#### [The task]
Each line of the data below that carries the word "emitted" needs to be copied.

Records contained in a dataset
=-=-=-=-=

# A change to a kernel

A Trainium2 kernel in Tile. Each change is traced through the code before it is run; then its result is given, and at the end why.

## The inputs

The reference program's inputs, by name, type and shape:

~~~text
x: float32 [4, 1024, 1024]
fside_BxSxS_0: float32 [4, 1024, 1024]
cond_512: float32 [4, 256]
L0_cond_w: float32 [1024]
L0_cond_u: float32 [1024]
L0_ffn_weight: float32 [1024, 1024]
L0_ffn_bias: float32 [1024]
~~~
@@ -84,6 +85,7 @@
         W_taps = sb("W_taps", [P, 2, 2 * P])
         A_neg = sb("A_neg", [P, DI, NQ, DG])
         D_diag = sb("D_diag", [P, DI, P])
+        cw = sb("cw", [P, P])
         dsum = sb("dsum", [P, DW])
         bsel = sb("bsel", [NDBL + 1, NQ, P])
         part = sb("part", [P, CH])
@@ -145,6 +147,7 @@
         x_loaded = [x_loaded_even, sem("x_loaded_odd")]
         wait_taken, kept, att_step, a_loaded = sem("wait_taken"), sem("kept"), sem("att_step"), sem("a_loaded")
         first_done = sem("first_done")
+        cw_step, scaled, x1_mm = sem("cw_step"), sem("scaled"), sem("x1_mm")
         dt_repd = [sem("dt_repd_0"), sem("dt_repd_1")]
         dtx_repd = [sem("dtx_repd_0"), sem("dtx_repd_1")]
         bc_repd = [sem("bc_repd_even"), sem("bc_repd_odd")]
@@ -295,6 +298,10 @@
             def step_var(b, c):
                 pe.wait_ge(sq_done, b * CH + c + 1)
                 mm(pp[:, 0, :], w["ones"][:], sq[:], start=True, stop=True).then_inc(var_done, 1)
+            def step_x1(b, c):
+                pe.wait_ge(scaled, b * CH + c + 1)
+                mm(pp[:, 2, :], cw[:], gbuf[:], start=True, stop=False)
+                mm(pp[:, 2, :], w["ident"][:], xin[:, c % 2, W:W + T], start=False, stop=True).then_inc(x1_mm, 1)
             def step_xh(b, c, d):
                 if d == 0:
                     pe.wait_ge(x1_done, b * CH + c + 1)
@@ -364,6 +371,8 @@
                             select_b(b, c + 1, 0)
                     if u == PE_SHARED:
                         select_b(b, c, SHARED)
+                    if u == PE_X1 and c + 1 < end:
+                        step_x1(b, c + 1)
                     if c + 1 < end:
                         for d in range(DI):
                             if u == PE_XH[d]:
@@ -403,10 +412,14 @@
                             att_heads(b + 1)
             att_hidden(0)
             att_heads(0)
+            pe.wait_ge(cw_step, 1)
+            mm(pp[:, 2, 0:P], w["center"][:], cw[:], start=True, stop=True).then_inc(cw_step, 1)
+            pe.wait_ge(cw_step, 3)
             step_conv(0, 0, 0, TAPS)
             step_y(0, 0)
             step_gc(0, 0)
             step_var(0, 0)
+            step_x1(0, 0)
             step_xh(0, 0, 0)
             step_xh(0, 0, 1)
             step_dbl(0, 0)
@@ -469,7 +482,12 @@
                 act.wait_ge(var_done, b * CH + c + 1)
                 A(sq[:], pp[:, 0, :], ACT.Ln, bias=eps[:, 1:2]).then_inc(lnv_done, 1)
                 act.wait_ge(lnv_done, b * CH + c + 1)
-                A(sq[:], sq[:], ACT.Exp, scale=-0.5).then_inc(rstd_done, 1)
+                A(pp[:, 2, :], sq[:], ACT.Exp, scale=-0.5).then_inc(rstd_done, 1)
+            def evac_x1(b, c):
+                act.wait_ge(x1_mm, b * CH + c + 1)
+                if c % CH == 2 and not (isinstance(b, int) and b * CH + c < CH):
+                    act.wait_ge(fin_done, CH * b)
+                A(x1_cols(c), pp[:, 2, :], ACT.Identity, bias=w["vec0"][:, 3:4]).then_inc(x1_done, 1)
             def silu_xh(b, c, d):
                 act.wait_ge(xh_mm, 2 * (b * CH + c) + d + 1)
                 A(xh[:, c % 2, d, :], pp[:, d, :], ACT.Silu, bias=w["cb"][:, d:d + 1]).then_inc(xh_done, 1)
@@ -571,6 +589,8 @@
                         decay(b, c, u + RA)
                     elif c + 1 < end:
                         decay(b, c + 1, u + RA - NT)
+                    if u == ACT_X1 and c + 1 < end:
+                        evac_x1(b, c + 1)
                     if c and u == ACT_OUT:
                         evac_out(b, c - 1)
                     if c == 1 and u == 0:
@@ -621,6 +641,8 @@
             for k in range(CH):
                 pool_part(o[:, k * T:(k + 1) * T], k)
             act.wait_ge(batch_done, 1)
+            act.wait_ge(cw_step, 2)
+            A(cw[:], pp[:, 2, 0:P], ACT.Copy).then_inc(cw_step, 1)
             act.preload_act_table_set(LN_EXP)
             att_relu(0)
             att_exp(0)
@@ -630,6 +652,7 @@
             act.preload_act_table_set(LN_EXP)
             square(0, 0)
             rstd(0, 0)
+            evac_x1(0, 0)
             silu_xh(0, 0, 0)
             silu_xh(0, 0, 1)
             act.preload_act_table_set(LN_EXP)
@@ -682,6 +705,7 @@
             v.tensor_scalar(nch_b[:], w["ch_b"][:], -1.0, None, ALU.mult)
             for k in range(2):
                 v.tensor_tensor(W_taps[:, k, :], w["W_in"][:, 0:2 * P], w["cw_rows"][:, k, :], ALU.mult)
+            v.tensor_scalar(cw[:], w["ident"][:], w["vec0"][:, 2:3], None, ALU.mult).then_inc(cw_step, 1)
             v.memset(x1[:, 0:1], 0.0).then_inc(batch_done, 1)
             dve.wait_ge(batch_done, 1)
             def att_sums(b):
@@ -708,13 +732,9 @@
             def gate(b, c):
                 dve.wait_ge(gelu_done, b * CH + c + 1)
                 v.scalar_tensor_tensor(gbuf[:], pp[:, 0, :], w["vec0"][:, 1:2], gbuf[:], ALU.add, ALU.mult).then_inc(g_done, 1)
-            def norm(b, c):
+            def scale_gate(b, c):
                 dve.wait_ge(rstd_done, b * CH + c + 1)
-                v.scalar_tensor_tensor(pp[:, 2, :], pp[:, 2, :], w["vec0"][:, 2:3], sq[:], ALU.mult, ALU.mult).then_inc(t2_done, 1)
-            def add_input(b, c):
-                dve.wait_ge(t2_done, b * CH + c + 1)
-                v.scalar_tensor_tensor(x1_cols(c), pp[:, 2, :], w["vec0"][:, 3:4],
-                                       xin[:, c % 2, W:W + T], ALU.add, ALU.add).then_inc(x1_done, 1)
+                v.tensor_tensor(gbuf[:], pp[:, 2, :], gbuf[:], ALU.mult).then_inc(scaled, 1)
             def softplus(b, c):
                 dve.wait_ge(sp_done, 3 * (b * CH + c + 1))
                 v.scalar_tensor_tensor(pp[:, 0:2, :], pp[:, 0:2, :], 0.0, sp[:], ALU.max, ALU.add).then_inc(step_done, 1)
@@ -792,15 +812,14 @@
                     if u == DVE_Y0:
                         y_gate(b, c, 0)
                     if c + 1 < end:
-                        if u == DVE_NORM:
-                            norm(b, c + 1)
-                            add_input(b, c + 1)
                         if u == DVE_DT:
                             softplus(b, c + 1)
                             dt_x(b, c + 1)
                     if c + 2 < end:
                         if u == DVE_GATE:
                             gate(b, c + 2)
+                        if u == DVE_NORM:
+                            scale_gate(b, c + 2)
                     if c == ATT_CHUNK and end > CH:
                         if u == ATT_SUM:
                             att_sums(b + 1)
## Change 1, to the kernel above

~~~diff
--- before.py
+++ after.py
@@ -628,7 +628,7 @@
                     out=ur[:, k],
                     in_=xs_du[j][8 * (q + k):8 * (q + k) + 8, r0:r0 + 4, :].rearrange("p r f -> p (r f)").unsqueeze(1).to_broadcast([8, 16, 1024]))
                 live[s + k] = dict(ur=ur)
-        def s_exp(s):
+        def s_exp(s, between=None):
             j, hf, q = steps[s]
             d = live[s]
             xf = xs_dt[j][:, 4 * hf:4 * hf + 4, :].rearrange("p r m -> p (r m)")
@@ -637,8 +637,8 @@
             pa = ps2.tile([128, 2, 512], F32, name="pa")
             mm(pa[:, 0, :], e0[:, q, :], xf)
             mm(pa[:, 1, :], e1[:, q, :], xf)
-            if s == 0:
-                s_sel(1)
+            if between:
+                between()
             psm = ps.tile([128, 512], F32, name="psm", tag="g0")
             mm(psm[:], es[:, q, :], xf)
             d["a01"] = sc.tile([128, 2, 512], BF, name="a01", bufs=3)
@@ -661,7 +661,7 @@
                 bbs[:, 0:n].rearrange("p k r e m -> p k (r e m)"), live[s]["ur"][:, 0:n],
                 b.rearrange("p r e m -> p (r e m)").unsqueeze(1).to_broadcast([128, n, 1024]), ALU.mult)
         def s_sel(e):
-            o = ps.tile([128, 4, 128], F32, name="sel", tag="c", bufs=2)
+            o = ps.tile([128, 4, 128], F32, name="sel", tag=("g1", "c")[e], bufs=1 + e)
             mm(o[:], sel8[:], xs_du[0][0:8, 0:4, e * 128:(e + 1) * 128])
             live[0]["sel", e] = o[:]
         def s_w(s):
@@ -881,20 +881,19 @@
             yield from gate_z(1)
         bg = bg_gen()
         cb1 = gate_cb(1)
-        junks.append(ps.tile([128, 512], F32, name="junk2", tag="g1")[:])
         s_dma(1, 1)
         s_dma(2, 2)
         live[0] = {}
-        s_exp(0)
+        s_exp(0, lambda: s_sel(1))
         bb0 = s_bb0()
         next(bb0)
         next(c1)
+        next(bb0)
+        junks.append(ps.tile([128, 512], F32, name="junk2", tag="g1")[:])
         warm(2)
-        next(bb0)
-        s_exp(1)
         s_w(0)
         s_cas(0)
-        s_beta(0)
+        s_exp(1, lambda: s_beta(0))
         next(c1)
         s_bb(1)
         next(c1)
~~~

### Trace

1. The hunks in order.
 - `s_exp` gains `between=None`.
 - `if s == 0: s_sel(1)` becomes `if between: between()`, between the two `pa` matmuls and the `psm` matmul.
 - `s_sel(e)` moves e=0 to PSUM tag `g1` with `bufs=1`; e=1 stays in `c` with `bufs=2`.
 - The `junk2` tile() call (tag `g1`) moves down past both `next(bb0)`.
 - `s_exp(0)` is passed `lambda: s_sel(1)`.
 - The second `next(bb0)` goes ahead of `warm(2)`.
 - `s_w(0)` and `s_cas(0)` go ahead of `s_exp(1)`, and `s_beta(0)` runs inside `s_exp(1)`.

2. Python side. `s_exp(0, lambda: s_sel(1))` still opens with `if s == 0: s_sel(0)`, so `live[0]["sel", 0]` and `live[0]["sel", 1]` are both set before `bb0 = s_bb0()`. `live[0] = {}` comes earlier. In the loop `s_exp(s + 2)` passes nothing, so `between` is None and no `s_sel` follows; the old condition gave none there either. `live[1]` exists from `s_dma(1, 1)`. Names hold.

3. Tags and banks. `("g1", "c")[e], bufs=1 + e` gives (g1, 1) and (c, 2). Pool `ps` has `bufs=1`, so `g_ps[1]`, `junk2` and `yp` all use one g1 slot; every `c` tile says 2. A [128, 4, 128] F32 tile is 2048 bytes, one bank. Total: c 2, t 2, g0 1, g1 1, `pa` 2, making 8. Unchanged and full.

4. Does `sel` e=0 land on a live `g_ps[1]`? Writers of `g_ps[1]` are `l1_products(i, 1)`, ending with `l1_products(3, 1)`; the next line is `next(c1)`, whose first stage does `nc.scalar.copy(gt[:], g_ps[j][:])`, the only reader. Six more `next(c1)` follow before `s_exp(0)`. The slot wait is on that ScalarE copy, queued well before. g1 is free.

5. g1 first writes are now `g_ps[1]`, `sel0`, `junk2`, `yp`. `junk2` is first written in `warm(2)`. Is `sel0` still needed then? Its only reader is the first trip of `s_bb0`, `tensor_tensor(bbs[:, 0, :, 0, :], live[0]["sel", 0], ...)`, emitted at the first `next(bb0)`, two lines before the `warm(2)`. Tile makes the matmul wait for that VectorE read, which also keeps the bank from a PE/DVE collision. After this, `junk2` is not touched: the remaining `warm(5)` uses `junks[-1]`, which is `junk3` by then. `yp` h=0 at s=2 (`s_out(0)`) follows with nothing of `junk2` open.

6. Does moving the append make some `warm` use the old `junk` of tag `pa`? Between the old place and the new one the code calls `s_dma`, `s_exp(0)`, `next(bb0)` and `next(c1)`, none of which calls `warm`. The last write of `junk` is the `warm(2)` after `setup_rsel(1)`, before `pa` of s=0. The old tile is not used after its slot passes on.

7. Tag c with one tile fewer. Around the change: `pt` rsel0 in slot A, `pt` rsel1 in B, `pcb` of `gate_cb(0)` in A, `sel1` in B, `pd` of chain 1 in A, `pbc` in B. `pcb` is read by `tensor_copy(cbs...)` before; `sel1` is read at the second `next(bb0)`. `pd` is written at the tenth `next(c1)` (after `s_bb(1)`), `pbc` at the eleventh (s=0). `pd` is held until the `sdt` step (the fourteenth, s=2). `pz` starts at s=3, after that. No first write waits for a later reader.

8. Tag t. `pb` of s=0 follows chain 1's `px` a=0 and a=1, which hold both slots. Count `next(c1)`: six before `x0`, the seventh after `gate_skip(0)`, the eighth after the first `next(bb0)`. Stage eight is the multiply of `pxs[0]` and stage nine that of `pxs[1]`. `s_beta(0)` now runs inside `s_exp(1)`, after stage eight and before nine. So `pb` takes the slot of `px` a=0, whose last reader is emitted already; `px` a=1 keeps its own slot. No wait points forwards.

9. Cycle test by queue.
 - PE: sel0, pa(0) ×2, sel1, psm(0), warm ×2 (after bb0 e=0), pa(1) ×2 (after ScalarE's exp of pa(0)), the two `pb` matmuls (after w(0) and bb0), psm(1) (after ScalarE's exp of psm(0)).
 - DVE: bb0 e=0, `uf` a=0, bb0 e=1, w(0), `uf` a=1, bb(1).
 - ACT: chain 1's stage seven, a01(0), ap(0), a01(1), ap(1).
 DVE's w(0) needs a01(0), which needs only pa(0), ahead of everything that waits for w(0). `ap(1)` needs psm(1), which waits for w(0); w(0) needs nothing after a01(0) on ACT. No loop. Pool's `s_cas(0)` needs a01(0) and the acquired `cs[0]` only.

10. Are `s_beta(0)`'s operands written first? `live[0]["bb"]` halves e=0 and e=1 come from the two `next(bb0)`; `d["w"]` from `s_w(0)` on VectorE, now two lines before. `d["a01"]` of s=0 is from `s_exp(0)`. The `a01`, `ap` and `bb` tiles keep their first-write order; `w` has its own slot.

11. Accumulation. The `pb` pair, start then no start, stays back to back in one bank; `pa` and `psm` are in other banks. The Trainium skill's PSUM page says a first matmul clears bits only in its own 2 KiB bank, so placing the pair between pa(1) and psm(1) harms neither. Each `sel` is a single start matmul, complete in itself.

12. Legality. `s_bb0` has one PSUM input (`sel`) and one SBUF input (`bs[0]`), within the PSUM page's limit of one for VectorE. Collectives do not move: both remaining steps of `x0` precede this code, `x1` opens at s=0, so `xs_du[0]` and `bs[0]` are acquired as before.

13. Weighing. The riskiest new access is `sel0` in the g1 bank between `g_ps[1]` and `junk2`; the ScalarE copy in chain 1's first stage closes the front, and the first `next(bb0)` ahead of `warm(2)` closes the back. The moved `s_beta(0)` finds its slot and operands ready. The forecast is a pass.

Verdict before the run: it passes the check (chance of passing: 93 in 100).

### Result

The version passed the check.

=-=-=-=-=

#### [Output for this exercise]
5. g1 first writes are now `g_ps[1]`, `sel0`, `junk2`, `yp`. `junk2` is first written in `warm(2)`. Is `sel0` still needed then? Its only reader is the first trip of `s_bb0`, `tensor_tensor(bbs[:, 0, :, 0, :], live[0]["sel", 0], ...)`, emitted at the first `next(bb0)`, two lines before the `warm(2)`. Tile makes the matmul wait for that VectorE read, which also keeps the bank from a PE/DVE collision. After this, `junk2` is not touched: the remaining `warm(5)` uses `junks[-1]`, which is `junk3` by then. `yp` h=0 at s=2 (`s_out(0)`) follows with nothing of `junk2` open.
8. Tag t. `pb` of s=0 follows chain 1's `px` a=0 and a=1, which hold both slots. Count `next(c1)`: six before `x0`, the seventh after `gate_skip(0)`, the eighth after the first `next(bb0)`. Stage eight is the multiply of `pxs[0]` and stage nine that of `pxs[1]`. `s_beta(0)` now runs inside `s_exp(1)`, after stage eight and before nine. So `pb` takes the slot of `px` a=0, whose last reader is emitted already; `px` a=1 keeps its own slot. No wait points forwards.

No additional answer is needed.